● **Working data**:
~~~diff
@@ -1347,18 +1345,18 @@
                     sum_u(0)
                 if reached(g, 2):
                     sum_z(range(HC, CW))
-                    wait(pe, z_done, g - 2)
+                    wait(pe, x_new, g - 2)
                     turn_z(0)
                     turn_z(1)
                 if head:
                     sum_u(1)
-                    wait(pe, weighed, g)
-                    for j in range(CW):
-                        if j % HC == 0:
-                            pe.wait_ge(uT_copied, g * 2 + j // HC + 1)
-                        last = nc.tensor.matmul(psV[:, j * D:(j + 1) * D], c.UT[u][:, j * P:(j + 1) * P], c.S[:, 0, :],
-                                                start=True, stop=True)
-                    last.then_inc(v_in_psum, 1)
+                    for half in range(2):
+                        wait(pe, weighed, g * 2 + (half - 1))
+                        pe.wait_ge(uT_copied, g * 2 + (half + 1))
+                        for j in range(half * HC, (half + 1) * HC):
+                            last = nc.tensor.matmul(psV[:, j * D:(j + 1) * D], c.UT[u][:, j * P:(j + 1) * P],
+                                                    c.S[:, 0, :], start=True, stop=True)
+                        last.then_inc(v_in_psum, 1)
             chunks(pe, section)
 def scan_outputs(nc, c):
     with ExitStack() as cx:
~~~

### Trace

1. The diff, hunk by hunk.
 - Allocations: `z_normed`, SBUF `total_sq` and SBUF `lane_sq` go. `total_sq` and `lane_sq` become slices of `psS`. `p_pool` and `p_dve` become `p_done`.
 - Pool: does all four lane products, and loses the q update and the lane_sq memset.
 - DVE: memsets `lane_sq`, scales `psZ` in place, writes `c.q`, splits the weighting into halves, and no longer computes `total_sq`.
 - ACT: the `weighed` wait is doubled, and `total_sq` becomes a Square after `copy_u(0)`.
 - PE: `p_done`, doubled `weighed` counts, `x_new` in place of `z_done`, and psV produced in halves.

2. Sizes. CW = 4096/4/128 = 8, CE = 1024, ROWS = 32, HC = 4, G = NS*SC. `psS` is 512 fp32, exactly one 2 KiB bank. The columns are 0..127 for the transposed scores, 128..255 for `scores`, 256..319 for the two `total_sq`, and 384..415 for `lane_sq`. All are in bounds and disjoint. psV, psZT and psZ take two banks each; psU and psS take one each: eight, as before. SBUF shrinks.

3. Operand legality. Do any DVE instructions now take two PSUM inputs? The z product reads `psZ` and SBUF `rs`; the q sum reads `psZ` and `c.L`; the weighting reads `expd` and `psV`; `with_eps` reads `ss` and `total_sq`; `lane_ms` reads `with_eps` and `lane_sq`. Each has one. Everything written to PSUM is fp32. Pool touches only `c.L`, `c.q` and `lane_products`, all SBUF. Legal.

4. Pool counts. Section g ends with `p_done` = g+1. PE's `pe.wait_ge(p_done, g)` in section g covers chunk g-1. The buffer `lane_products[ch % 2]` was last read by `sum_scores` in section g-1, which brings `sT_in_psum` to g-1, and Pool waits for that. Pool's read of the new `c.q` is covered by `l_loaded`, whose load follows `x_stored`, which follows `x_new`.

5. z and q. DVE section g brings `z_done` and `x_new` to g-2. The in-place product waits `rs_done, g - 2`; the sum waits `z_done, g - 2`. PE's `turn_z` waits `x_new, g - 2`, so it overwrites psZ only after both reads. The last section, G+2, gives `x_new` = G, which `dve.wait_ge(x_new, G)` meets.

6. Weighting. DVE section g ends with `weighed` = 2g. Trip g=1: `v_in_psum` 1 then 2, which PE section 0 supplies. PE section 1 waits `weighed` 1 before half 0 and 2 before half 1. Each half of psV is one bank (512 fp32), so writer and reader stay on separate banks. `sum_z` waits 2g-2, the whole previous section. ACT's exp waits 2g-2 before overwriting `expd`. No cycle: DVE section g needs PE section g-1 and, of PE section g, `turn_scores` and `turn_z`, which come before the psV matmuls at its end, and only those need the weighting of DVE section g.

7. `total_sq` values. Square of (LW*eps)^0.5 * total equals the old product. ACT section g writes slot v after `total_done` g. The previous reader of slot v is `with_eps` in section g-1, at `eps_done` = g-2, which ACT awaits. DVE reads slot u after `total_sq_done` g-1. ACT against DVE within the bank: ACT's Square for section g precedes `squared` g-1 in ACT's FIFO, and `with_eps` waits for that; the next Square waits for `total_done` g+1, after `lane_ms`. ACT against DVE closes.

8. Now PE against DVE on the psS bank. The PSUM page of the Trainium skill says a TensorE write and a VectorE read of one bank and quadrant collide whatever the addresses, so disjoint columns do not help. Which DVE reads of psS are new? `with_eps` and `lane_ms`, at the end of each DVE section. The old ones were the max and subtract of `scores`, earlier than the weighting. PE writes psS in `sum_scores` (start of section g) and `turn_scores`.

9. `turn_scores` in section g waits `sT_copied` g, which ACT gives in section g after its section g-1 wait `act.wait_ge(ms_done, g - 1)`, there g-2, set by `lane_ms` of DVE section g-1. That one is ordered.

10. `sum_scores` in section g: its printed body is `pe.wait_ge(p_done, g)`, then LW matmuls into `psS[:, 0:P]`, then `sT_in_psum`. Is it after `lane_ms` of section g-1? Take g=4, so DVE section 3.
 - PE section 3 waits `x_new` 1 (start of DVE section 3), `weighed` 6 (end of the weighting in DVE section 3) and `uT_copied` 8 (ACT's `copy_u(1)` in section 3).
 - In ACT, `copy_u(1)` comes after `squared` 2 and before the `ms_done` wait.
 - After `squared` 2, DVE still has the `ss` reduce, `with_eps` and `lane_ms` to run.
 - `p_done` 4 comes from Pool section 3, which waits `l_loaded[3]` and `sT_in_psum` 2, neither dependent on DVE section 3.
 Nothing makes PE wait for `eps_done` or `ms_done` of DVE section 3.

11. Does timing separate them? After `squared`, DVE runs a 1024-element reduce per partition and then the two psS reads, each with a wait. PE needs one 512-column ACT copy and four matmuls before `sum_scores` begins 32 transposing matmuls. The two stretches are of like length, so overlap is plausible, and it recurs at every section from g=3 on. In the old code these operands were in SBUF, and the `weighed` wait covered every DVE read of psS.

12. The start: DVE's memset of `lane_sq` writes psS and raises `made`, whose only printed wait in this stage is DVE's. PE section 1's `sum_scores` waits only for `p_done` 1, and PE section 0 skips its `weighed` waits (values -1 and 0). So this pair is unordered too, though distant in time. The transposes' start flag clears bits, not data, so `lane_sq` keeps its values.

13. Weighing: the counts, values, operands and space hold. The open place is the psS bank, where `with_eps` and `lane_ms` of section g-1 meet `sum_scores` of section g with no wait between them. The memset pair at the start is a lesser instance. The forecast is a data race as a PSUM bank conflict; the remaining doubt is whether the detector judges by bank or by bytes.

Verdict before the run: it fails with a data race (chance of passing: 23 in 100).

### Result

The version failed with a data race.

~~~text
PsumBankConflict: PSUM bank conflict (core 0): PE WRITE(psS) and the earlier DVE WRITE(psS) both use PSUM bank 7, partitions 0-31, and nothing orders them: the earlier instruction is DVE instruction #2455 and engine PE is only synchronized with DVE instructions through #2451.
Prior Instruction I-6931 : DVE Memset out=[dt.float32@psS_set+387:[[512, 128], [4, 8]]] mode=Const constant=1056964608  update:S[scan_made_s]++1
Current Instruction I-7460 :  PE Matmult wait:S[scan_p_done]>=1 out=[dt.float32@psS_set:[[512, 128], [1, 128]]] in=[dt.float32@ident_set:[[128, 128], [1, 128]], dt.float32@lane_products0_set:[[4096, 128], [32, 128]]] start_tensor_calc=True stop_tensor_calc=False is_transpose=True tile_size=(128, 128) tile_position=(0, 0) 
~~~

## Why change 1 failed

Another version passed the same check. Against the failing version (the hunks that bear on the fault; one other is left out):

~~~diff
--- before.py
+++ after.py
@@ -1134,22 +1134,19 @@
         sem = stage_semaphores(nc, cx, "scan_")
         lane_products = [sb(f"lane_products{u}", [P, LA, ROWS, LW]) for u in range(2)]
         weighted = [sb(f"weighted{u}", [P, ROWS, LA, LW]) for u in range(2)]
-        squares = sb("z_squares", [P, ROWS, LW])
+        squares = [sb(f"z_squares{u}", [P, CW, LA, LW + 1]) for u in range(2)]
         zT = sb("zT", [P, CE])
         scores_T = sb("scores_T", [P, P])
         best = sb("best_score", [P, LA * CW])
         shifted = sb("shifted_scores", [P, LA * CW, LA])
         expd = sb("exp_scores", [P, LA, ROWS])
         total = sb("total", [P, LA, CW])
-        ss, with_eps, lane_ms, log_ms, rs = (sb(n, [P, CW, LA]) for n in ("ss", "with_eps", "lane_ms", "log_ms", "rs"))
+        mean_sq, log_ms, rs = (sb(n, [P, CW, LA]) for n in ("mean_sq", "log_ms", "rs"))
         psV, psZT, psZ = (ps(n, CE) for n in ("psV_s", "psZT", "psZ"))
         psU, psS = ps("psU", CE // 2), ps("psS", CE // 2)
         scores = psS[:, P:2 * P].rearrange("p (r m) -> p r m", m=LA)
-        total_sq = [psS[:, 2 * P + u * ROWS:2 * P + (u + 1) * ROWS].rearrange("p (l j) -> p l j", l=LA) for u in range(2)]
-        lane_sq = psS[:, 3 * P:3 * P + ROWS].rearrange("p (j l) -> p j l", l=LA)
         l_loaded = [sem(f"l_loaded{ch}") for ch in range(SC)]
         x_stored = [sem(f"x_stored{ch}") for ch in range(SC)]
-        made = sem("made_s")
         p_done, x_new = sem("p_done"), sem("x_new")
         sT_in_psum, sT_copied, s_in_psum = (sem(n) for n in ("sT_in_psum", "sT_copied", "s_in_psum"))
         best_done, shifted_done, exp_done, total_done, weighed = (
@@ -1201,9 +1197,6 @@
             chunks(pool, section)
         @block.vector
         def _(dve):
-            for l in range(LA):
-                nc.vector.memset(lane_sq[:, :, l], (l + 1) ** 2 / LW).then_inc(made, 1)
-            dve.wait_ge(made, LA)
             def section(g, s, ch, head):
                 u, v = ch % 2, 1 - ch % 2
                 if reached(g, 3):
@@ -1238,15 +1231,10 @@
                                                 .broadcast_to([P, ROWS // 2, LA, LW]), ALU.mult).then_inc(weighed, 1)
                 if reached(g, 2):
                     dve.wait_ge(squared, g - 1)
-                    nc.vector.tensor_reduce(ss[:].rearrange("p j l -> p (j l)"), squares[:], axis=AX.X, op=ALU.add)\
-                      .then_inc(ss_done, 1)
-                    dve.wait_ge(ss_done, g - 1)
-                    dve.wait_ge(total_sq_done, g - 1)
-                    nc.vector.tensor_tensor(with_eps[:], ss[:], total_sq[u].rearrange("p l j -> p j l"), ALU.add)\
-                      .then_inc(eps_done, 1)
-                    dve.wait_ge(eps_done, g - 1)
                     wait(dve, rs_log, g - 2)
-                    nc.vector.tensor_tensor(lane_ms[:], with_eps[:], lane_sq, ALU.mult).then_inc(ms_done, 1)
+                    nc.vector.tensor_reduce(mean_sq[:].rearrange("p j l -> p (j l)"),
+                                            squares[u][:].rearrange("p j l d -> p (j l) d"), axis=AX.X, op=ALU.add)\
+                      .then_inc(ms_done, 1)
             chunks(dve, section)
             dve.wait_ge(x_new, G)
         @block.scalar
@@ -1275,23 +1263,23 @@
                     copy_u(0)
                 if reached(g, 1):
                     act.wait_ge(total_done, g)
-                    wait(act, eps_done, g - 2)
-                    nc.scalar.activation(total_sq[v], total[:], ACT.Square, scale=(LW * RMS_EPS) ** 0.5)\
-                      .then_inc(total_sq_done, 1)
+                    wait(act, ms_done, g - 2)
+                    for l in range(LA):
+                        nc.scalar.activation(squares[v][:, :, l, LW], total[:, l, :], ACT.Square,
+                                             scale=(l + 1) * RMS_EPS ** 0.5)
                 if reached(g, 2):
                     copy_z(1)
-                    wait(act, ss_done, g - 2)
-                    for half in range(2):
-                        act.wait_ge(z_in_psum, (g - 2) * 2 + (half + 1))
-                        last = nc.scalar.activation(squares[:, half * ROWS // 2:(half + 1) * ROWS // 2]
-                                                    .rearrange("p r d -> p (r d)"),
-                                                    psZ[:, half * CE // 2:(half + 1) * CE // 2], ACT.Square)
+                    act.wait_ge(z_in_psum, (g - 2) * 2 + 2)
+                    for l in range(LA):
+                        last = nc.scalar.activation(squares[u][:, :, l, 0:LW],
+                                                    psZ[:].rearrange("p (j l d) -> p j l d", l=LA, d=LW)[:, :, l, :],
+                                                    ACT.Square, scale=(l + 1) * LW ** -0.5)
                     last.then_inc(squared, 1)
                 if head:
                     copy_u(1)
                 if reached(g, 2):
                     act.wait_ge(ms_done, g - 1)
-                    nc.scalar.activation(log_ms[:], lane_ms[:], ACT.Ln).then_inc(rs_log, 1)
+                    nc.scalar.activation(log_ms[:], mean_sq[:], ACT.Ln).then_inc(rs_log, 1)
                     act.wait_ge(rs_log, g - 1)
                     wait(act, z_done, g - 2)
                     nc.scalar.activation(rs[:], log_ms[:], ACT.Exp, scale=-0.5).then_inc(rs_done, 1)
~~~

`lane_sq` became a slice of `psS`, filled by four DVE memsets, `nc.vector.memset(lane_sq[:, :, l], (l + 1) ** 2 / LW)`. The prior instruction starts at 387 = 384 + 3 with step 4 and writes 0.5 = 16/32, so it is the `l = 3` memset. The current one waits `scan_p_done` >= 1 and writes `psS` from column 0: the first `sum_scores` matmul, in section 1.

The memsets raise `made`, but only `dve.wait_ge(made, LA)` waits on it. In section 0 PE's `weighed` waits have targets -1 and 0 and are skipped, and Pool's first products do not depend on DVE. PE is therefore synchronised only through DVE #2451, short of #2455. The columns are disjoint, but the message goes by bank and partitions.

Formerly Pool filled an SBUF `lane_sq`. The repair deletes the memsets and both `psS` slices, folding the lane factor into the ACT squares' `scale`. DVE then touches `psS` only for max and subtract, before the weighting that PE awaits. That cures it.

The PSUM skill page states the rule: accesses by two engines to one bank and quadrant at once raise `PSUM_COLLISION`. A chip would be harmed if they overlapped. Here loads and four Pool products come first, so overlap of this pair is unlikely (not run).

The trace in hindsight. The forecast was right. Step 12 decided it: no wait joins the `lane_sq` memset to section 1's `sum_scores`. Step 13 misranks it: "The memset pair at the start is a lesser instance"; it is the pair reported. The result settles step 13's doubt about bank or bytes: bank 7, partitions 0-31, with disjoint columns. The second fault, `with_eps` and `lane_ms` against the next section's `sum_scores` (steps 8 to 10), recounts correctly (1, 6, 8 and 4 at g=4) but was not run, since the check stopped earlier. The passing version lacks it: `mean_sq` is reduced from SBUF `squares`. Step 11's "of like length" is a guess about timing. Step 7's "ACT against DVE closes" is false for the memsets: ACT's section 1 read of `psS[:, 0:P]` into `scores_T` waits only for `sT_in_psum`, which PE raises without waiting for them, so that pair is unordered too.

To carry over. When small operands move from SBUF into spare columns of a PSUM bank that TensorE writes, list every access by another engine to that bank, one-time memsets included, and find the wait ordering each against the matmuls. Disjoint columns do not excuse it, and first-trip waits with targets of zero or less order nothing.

● **Action item**: In the data above, find the line with "Nothing makes PE" and the line with "PsumBankConflict: PSUM bank". Retype both, plus every line between them, exactly.

● **Solution to this problem**:
 Nothing makes PE wait for `eps_done` or `ms_done` of DVE section 3.

11. Does timing separate them? After `squared`, DVE runs a 1024-element reduce per partition and then the two psS reads, each with a wait. PE needs one 512-column ACT copy and four matmuls before `sum_scores` begins 32 transposing matmuls. The two stretches are of like length, so overlap is plausible, and it recurs at every section from g=3 on. In the old code these operands were in SBUF, and the `weighed` wait covered every DVE read of psS.

12. The start: DVE's memset of `lane_sq` writes psS and raises `made`, whose only printed wait in this stage is DVE's. PE section 1's `sum_scores` waits only for `p_done` 1, and PE section 0 skips its `weighed` waits (values -1 and 0). So this pair is unordered too, though distant in time. The transposes' start flag clears bits, not data, so `lane_sq` keeps its values.

13. Weighing: the counts, values, operands and space hold. The open place is the psS bank, where `with_eps` and `lane_ms` of section g-1 meet `sum_scores` of section g with no wait between them. The memset pair at the start is a lesser instance. The forecast is a data race as a PSUM bank conflict; the remaining doubt is whether the detector judges by bank or by bytes.

Verdict before the run: it fails with a data race (chance of passing: 23 in 100).

### Result

The version failed with a data race.

~~~text
PsumBankConflict: PSUM bank conflict (core 0): PE WRITE(psS) and the earlier DVE WRITE(psS) both use PSUM bank 7, partitions 0-31, and nothing orders them: the earlier instruction is DVE instruction #2455 and engine PE is only synchronized with DVE instructions through #2451.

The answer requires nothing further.